**The problem**:
Determine how many of the lines below hold the word "VectorE". Give the number and nothing else.

**Source data**:
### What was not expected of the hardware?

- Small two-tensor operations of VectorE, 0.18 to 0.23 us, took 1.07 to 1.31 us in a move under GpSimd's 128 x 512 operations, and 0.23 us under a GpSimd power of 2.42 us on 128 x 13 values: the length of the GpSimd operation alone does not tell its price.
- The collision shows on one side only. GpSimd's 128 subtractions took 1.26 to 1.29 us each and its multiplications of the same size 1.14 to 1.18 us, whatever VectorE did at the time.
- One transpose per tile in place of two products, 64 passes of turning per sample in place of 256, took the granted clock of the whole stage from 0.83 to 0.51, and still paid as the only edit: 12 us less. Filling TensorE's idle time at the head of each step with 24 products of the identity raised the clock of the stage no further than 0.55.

**Exercise solution**:
2